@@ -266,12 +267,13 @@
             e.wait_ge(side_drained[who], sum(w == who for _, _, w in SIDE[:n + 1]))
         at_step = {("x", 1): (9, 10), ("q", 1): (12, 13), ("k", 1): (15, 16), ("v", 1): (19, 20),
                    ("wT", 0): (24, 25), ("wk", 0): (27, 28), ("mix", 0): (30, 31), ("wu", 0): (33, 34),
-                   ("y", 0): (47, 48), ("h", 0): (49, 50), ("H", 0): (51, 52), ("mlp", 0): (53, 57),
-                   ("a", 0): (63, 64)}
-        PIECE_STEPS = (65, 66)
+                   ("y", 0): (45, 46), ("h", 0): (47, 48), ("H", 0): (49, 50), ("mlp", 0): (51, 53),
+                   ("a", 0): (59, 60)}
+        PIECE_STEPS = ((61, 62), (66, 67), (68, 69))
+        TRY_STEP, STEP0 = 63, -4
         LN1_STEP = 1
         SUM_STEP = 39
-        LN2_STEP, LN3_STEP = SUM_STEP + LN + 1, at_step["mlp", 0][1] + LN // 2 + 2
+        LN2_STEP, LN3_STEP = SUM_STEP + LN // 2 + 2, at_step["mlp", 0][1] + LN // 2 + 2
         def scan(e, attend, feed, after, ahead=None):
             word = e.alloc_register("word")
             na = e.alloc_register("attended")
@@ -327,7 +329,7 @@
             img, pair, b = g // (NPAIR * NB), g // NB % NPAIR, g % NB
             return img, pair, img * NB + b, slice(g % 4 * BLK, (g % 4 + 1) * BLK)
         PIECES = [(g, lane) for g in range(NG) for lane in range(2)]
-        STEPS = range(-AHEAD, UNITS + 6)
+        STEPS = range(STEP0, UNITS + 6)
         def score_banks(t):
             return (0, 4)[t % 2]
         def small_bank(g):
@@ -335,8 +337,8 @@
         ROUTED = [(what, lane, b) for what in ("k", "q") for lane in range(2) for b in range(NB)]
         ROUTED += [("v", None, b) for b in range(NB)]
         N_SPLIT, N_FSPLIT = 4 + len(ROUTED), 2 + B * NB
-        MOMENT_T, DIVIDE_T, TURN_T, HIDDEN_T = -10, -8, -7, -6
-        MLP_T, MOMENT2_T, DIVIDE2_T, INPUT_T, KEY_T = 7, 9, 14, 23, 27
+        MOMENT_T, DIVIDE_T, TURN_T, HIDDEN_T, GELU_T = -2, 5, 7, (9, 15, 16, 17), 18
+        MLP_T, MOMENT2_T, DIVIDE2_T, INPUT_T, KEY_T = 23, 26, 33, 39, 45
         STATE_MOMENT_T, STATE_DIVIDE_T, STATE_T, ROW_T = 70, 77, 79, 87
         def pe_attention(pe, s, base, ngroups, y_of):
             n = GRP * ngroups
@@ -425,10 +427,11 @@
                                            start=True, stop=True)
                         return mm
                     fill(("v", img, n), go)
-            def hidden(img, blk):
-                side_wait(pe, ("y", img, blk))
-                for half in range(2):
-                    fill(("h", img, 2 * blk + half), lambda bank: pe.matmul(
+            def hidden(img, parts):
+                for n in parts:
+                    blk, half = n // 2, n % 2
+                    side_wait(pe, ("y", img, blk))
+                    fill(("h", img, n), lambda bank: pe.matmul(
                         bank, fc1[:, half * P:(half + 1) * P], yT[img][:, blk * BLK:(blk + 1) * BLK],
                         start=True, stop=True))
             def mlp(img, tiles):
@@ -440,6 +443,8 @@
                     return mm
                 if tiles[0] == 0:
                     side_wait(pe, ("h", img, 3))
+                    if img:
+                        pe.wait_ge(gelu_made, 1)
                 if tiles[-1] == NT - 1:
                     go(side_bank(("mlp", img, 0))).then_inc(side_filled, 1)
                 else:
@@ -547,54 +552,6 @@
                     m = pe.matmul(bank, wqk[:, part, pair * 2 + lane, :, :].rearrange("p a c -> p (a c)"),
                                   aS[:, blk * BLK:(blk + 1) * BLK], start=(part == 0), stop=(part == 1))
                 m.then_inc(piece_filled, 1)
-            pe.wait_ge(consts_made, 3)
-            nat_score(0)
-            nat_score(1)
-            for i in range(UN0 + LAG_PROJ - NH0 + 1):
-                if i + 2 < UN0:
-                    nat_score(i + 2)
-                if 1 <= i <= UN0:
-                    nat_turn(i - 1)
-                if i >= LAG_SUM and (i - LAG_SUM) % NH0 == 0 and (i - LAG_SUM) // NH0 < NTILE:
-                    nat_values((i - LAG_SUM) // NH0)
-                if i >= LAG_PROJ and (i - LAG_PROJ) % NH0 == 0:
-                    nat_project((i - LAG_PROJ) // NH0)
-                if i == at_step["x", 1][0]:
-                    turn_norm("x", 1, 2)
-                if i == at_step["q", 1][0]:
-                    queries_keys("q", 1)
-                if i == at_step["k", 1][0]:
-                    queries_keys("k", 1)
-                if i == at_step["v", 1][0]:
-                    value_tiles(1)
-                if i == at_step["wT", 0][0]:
##############################
TASK TO COMPLETE :: Each line of the listing that contains the word "pair" must be copied.

RESPONSE AREA ::
             img, pair, b = g // (NPAIR * NB), g // NB % NPAIR, g % NB
             return img, pair, img * NB + b, slice(g % 4 * BLK, (g % 4 + 1) * BLK)
                     m = pe.matmul(bank, wqk[:, part, pair * 2 + lane, :, :].rearrange("p a c -> p (a c)"),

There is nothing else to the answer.